# What the task requires
After locating "- The zeroing" in the listing below, copy that line and each one after it exactly, ending with the line that has "does not say.".

# Entries provided

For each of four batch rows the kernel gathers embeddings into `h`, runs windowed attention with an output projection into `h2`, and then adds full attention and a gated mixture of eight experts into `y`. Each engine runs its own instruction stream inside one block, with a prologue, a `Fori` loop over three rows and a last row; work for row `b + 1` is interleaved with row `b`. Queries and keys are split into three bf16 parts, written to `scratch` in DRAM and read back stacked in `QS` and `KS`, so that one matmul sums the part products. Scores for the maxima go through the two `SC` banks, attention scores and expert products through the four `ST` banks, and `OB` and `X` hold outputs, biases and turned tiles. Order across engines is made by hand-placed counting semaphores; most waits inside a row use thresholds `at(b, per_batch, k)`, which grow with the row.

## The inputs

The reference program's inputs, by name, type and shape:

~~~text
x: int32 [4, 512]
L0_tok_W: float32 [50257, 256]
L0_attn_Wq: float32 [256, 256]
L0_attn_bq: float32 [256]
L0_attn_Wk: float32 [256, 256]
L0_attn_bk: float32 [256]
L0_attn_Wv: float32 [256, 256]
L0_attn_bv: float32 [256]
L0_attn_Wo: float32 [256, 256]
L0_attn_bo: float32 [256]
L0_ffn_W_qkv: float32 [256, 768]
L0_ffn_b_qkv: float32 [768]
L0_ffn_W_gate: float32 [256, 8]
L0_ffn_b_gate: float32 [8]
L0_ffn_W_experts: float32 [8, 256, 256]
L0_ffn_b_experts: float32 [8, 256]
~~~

--

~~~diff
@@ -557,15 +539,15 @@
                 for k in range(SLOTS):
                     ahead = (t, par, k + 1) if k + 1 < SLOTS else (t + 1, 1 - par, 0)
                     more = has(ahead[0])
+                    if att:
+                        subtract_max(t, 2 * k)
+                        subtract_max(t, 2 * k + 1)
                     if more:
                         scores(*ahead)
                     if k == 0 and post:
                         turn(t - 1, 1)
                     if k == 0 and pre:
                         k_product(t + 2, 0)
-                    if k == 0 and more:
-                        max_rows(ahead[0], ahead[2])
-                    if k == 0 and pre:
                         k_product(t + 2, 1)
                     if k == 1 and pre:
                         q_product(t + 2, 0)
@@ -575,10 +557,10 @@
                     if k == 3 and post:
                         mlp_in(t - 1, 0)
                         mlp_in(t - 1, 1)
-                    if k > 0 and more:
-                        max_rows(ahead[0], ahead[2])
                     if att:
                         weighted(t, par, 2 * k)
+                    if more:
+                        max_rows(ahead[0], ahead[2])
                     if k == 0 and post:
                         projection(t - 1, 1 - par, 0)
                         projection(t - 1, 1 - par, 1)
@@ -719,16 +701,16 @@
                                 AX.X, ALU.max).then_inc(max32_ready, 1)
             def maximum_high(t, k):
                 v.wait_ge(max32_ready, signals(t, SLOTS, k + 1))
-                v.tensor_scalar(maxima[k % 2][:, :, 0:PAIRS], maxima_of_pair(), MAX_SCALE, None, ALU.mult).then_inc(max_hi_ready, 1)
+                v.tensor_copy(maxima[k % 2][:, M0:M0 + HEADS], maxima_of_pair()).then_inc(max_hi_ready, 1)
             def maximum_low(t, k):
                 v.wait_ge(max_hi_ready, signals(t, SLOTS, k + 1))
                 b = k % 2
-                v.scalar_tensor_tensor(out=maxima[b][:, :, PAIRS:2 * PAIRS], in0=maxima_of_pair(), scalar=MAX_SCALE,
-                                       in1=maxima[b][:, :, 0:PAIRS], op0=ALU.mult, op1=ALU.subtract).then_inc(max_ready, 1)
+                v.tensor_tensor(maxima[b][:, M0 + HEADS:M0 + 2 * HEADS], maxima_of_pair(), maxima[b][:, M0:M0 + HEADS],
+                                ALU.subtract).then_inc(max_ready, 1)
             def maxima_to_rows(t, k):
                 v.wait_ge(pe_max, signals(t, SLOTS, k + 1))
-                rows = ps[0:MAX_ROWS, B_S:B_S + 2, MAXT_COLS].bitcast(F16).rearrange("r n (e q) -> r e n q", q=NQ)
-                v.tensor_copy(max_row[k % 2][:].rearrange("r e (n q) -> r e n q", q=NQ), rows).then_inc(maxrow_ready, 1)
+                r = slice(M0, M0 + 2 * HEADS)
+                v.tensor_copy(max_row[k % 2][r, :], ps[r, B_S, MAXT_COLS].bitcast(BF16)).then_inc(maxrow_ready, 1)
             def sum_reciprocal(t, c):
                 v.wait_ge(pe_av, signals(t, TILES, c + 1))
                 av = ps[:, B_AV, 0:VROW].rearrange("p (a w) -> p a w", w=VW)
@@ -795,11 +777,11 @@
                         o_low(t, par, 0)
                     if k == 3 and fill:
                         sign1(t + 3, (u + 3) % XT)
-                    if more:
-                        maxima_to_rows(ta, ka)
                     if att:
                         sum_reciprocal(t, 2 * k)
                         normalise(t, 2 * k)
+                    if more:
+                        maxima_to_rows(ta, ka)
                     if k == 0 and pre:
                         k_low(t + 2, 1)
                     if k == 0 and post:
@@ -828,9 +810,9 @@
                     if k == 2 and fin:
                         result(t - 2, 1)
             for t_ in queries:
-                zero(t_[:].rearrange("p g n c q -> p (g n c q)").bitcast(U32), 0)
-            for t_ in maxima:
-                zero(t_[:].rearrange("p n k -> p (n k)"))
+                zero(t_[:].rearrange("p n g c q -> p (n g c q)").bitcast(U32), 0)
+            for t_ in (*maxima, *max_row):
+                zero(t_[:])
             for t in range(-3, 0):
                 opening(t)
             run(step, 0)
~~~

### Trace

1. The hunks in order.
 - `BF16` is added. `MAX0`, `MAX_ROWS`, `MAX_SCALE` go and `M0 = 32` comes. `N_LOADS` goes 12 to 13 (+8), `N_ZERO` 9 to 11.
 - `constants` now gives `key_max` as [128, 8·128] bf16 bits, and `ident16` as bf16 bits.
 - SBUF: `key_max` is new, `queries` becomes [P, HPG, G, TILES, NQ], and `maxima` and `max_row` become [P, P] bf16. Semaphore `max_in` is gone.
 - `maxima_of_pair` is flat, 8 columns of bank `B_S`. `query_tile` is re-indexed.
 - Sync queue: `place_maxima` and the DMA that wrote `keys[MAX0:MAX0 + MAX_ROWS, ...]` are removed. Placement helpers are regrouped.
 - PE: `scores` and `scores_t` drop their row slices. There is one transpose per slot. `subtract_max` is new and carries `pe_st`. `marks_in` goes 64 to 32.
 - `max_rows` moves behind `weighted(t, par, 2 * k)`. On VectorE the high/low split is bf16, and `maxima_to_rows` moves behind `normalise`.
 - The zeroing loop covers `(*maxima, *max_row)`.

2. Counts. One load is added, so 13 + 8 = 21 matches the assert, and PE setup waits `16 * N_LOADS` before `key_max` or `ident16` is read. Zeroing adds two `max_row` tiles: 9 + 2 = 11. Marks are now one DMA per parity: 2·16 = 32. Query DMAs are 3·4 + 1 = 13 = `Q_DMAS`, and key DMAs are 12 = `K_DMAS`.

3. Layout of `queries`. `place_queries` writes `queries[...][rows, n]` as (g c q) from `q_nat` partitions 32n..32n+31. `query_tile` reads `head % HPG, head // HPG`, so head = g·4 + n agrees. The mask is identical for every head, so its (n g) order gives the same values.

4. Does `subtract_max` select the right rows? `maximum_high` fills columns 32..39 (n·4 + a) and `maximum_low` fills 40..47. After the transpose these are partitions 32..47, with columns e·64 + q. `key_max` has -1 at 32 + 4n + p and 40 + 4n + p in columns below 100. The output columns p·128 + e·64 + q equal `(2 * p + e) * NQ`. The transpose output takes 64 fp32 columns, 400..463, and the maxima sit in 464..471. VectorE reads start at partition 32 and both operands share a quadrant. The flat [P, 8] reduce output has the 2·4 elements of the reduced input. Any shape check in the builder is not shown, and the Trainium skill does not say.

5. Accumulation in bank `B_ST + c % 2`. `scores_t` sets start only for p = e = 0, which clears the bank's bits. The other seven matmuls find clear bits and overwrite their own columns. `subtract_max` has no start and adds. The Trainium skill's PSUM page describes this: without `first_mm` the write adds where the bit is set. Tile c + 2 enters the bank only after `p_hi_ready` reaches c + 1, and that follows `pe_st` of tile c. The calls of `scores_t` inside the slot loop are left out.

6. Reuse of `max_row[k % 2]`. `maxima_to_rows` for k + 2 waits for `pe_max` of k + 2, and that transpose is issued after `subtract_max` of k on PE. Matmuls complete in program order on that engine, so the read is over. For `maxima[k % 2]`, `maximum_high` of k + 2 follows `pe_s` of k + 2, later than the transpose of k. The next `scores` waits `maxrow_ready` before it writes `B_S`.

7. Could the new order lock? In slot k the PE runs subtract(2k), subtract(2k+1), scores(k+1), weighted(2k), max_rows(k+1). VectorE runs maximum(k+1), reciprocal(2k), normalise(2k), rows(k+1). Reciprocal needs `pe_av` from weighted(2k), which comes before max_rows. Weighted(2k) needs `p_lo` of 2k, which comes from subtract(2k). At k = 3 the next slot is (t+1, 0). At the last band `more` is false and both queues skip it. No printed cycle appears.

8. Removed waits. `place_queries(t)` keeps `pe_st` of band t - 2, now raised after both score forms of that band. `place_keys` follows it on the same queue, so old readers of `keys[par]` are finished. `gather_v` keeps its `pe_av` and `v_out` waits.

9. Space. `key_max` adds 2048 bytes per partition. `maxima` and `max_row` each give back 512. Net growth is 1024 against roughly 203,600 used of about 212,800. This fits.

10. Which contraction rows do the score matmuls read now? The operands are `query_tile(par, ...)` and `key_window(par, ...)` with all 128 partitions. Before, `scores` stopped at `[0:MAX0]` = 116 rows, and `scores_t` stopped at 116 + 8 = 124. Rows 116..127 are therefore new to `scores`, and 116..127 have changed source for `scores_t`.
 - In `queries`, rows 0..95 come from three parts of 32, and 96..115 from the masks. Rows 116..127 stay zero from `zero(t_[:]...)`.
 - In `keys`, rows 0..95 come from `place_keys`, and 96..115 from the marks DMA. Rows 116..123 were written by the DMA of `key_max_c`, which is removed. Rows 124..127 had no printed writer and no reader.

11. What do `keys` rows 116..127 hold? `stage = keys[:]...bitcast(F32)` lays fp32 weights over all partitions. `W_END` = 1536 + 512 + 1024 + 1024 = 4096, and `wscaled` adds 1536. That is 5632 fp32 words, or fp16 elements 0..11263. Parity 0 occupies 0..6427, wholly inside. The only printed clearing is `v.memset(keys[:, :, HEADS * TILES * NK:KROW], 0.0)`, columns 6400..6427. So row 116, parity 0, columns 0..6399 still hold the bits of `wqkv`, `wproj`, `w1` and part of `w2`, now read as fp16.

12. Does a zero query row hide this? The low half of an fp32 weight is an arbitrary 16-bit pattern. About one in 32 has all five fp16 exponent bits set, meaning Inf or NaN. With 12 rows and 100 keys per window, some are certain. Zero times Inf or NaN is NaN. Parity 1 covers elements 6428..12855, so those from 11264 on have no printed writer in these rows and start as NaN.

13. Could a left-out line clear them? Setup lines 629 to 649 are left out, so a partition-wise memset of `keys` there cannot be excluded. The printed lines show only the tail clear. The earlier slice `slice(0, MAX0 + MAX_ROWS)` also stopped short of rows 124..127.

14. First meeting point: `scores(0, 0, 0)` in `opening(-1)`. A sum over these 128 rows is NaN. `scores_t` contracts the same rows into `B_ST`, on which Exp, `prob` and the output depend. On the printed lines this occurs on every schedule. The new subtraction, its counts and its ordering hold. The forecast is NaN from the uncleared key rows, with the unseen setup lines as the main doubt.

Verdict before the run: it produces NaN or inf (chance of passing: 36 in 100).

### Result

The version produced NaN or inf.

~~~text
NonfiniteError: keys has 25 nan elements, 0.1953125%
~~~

# Your solution
 - The zeroing loop covers `(*maxima, *max_row)`.

2. Counts. One load is added, so 13 + 8 = 21 matches the assert, and PE setup waits `16 * N_LOADS` before `key_max` or `ident16` is read. Zeroing adds two `max_row` tiles: 9 + 2 = 11. Marks are now one DMA per parity: 2·16 = 32. Query DMAs are 3·4 + 1 = 13 = `Q_DMAS`, and key DMAs are 12 = `K_DMAS`.

3. Layout of `queries`. `place_queries` writes `queries[...][rows, n]` as (g c q) from `q_nat` partitions 32n..32n+31. `query_tile` reads `head % HPG, head // HPG`, so head = g·4 + n agrees. The mask is identical for every head, so its (n g) order gives the same values.

4. Does `subtract_max` select the right rows? `maximum_high` fills columns 32..39 (n·4 + a) and `maximum_low` fills 40..47. After the transpose these are partitions 32..47, with columns e·64 + q. `key_max` has -1 at 32 + 4n + p and 40 + 4n + p in columns below 100. The output columns p·128 + e·64 + q equal `(2 * p + e) * NQ`. The transpose output takes 64 fp32 columns, 400..463, and the maxima sit in 464..471. VectorE reads start at partition 32 and both operands share a quadrant. The flat [P, 8] reduce output has the 2·4 elements of the reduced input. Any shape check in the builder is not shown, and the Trainium skill does not say.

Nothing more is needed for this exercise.